- _RECORDED DATA_
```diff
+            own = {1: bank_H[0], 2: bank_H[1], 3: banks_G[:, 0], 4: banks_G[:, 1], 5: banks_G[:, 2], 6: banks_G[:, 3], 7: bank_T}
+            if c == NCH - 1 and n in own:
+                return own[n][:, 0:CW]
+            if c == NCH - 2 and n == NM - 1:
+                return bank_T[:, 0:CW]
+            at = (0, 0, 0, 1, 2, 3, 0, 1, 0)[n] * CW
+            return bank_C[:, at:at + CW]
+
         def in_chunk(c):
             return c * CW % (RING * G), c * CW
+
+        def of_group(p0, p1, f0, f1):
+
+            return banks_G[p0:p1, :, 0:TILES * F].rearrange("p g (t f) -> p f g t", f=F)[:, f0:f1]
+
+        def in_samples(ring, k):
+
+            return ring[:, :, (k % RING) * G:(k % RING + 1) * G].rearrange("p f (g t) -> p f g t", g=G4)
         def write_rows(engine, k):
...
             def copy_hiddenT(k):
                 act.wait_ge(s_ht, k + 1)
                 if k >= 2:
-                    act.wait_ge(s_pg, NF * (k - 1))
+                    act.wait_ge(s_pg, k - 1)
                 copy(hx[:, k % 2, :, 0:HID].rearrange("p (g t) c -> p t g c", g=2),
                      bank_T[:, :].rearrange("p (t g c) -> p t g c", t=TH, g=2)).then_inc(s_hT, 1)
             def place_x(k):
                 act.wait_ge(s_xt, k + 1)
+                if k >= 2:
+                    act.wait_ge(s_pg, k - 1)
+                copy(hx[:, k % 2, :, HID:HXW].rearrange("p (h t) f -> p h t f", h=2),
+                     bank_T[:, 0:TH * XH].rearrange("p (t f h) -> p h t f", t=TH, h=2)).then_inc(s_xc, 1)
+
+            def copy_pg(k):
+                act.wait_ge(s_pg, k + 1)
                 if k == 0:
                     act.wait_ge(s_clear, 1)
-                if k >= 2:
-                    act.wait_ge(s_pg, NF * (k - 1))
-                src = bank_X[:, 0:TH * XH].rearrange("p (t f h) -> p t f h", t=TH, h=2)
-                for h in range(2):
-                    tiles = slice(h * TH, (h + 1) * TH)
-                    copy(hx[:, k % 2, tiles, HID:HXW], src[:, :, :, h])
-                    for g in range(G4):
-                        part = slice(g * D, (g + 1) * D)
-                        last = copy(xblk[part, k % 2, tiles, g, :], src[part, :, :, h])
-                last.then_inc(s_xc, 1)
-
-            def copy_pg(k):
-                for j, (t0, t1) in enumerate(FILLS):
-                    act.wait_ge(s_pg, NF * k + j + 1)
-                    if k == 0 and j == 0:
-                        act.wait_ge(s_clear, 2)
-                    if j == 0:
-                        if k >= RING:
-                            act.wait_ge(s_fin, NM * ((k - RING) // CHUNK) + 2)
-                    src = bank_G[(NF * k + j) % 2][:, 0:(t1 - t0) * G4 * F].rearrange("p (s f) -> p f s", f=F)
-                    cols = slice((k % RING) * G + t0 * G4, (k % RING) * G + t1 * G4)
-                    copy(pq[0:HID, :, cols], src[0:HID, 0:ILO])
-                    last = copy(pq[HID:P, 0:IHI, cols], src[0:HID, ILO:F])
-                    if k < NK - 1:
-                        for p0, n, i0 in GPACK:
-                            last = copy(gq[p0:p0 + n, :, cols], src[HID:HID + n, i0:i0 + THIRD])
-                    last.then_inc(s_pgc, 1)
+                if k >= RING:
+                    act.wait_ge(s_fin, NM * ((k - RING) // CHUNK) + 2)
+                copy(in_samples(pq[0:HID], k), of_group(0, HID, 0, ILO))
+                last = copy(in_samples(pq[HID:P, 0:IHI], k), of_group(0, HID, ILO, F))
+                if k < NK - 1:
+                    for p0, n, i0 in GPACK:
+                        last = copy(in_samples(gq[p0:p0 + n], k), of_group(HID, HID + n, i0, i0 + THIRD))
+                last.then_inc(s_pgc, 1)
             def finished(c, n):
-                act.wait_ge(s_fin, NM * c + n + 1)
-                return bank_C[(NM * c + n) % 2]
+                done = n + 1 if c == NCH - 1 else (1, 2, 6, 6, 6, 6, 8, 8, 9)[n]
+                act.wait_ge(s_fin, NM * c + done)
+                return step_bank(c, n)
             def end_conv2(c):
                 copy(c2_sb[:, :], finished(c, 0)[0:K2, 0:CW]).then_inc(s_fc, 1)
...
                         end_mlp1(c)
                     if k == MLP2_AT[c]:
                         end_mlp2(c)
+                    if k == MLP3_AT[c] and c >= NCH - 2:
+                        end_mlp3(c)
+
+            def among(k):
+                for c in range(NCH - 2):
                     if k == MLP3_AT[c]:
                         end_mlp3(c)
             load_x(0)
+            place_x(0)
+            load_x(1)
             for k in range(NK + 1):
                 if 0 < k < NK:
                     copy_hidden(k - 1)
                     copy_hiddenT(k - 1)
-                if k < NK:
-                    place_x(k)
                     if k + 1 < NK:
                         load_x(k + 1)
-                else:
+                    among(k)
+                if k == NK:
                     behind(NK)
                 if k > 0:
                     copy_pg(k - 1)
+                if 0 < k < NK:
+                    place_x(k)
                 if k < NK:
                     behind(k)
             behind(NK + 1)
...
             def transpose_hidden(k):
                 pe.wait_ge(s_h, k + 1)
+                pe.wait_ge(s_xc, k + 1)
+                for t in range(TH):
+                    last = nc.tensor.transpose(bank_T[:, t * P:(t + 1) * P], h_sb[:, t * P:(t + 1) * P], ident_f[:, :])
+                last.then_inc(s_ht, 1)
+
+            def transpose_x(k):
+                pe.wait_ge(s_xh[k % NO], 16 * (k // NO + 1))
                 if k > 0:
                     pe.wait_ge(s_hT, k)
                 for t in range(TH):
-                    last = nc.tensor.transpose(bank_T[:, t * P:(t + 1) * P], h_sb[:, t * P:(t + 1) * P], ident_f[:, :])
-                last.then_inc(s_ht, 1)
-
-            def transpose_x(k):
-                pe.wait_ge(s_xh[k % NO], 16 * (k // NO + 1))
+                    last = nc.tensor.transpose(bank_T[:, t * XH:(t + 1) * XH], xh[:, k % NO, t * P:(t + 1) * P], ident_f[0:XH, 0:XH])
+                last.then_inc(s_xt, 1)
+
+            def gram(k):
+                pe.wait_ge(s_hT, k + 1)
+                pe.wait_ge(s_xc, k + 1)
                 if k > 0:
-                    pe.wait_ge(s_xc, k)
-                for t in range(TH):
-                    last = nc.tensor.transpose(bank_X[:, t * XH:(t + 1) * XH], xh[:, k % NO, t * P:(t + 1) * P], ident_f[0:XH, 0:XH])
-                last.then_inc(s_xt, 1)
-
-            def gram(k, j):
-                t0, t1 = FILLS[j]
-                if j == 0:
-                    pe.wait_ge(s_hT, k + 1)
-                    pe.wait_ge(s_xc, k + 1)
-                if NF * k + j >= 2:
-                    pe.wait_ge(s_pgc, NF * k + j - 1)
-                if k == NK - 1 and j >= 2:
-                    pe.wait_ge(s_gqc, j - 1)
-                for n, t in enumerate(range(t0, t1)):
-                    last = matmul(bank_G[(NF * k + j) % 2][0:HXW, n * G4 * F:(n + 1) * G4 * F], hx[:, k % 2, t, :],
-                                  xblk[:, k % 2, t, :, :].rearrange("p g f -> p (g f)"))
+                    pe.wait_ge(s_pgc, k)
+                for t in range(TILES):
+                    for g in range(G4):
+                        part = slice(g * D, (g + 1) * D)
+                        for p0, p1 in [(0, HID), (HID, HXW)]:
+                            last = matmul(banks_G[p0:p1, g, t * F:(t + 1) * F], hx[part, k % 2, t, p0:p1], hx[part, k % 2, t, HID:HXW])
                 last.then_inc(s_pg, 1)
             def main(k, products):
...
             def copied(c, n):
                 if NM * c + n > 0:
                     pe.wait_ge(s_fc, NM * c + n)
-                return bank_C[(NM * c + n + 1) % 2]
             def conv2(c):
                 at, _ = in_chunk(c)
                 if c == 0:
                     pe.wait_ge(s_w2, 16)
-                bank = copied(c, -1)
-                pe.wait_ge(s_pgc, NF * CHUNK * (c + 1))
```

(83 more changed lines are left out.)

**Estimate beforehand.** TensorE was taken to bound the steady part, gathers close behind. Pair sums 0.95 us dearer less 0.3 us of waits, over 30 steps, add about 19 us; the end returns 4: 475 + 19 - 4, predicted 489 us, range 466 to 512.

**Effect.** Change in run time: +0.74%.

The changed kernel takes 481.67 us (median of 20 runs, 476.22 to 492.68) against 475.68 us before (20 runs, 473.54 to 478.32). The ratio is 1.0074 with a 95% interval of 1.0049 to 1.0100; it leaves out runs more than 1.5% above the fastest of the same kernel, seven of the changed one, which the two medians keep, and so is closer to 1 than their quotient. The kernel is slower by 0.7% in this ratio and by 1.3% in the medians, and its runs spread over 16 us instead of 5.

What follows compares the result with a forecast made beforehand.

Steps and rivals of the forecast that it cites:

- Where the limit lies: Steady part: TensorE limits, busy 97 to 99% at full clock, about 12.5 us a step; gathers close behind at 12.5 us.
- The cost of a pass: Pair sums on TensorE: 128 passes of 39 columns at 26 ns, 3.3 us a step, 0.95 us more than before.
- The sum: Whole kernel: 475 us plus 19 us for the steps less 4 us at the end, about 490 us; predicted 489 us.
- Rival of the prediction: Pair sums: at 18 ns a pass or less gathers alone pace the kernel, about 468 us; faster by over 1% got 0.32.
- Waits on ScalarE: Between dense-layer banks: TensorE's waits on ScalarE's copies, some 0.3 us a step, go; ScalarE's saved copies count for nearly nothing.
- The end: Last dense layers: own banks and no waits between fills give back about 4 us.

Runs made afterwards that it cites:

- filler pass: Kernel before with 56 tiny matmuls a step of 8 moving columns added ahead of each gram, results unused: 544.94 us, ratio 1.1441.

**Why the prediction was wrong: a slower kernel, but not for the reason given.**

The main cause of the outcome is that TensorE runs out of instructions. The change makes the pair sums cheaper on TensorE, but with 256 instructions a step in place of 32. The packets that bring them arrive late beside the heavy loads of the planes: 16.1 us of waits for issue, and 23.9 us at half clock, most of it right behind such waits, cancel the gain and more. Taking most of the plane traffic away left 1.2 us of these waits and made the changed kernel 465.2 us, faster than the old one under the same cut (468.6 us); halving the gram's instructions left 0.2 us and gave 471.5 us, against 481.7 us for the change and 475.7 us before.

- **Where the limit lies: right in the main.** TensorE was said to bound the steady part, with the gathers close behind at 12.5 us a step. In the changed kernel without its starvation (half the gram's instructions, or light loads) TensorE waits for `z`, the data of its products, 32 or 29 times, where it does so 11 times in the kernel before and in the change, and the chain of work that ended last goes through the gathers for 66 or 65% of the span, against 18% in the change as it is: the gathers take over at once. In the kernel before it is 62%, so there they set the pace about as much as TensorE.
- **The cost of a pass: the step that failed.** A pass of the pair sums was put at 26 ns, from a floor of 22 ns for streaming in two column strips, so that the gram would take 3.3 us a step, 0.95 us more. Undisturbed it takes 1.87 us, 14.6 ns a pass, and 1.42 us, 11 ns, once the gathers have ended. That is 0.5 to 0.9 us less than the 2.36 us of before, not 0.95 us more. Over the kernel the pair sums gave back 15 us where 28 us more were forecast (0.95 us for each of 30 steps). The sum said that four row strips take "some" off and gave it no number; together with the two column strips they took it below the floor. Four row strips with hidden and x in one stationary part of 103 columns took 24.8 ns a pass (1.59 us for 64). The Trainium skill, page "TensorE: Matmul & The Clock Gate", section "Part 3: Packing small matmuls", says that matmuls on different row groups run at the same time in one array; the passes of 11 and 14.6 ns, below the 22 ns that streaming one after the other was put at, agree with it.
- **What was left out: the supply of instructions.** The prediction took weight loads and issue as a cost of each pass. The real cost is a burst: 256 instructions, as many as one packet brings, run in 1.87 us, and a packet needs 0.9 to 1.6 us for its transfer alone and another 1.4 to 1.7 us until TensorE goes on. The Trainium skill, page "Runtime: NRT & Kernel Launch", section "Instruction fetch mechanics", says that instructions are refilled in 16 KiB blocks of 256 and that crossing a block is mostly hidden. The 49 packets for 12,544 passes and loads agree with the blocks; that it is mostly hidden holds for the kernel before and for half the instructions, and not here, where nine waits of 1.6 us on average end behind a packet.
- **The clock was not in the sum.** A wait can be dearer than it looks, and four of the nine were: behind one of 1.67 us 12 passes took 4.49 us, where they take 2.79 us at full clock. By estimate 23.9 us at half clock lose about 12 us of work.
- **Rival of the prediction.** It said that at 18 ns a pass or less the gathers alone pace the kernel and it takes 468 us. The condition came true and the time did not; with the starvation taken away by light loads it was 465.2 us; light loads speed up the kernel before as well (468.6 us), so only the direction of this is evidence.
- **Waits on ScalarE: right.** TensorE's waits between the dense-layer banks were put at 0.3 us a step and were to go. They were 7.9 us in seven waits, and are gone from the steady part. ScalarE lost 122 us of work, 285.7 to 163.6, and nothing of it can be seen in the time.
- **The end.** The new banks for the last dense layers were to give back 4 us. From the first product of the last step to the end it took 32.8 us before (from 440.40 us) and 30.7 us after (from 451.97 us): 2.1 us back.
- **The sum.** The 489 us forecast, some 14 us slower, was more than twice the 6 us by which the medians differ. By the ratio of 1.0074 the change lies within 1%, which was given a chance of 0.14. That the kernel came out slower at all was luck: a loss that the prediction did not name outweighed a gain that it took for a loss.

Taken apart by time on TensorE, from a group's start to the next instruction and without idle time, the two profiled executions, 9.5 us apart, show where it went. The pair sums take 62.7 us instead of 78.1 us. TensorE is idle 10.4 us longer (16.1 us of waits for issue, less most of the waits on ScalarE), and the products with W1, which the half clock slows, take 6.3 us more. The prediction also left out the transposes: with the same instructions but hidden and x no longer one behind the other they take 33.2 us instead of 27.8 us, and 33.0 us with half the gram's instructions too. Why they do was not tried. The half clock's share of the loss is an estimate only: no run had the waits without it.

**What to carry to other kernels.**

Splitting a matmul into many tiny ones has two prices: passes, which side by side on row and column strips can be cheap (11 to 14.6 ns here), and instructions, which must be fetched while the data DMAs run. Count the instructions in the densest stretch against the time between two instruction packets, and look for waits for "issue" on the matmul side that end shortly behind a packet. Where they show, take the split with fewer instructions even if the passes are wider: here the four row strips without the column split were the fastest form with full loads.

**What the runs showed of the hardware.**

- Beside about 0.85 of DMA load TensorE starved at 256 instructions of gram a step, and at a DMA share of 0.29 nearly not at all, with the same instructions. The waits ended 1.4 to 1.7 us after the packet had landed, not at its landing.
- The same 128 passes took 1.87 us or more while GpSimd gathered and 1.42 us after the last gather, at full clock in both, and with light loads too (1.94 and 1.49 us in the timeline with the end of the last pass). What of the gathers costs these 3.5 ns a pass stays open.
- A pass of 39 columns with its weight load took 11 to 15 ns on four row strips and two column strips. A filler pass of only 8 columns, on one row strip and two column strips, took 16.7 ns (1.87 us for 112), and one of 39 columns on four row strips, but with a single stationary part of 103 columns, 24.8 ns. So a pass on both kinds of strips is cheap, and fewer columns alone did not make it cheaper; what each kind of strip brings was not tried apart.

- _EXERCISE INSTRUCTIONS_
Beginning with the line above that contains "- **The end.**", copy each line exactly up to and including the line that contains "- **The sum.**", and go no further.

- _ANSWER BELOW_
- **The end.** The new banks for the last dense layers were to give back 4 us. From the first product of the last step to the end it took 32.8 us before (from 440.40 us) and 30.7 us after (from 451.97 us): 2.1 us back.
- **The sum.** The 489 us forecast, some 14 us slower, was more than twice the 6 us by which the medians differ. By the ratio of 1.0074 the change lies within 1%, which was given a chance of 0.14. That the kernel came out slower at all was luck: a loss that the prediction did not name outweighed a gain that it took for a loss.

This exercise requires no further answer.